Il nous est difficile de retracer en quelques pages
l'histoire d'une ville millénaire à
cause des obstacles qui nous entravent: aucune fouille
archéologique scientifique générale
dans la ville et ses environs n'a jamais été
réalisée, faute de documents écrits
anciens, cette ville a toujours été
marginalisée bien qu'elle soit l'un des sites
préhistoriques les plus anciens du Liban.
Site et nom de Batroun:
Batroun est une ville côtière du Liban
Nord. Elle se situe à 50 km. au nord de Beyrouth,
et à 30 km au sud de Tripoli. La ville ancienne
est une presqu’île de forme circulaire
en rayon de miel, se caractérisant par son
port phénicien classique: une rade au nord
de la ville et une autre au sud, près de
laquelle se trouvent "la piscine de la fille
du roi" (Birket bint el-malak), le chantier
naval et "le siège du prince" (Maqaad
el mir). On pense que c'est "Maqaad el-mir"
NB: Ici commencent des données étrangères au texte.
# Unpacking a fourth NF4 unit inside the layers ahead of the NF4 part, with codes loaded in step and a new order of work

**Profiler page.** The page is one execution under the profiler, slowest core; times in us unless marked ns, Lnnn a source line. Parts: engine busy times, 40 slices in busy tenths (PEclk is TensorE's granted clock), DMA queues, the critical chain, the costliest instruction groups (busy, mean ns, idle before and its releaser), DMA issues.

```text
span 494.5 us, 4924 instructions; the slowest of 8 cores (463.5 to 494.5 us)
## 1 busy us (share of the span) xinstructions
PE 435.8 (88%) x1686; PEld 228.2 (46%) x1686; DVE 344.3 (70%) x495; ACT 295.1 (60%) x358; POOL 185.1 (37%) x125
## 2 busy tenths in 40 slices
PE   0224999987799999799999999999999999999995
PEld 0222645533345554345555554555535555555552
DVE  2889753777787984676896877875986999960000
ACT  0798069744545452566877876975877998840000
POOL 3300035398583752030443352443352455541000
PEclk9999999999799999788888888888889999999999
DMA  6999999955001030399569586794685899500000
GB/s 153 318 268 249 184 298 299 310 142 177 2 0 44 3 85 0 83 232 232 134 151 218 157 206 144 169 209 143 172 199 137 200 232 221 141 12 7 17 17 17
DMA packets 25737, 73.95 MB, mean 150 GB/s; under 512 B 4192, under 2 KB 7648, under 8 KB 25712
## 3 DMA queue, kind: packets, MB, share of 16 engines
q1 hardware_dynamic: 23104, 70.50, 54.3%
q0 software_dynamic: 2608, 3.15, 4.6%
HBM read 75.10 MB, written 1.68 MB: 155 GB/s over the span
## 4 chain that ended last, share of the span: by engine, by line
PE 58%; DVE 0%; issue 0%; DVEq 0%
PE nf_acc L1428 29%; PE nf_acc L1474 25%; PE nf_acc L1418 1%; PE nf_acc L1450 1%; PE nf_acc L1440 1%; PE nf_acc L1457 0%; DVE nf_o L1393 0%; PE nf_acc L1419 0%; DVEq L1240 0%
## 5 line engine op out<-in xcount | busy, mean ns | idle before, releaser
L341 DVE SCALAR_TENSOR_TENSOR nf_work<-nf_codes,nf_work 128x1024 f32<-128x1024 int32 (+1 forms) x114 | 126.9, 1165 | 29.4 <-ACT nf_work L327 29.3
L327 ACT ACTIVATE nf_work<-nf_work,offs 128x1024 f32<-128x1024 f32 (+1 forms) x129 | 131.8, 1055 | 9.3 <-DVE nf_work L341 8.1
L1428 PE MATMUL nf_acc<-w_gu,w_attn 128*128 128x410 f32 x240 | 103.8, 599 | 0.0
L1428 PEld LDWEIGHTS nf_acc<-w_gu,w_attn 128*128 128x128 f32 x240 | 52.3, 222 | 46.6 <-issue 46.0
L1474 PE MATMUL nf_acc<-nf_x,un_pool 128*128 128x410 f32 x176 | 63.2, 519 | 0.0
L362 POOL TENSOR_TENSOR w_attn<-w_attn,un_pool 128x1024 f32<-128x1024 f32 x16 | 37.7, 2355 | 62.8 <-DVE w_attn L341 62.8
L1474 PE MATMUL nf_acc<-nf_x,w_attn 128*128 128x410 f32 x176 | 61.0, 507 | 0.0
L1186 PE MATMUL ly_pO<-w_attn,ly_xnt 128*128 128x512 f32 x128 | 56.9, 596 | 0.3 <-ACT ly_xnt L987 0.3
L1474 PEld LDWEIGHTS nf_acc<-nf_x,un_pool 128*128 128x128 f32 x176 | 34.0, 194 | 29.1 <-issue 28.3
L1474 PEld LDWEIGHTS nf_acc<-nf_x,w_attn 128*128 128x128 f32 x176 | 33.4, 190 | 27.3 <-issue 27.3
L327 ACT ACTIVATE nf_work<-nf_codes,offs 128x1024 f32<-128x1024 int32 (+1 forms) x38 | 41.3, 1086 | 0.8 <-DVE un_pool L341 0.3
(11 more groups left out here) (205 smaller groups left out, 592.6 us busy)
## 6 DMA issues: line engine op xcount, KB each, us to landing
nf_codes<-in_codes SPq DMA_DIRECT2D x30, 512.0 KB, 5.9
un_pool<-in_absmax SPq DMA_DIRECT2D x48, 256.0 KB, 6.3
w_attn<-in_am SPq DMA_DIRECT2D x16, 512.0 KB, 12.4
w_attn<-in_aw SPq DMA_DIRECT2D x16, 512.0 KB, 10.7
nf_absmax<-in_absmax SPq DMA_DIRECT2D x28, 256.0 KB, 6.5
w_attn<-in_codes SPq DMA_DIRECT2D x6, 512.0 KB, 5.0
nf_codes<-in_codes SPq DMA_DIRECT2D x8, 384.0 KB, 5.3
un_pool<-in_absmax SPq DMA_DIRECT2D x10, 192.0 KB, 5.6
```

qui donna son nom a la ville (J.T. Merchak), "bet
trouna" signifiant "l'endroit du chef"
et la "localité du prince" (P.P.
Hobeika et Armalé). Aussi, Batroun prit-elle
son nom de la structure de son relief, "bitron",
de la racine sémitique "b-t-r"
veut dire "sectionner, fendre et couper",
et de la même racine dérive, aussi,
un terme qui désigne "le rocher",
et "la haute falaise", ainsi, le nom est
phénicien de la racine "b-t-r = batara"
(Dr. Anis Frayha.). Apres la conquête d'Alexandre
le Grand, Les Grecs l'appelèrent "Botrys"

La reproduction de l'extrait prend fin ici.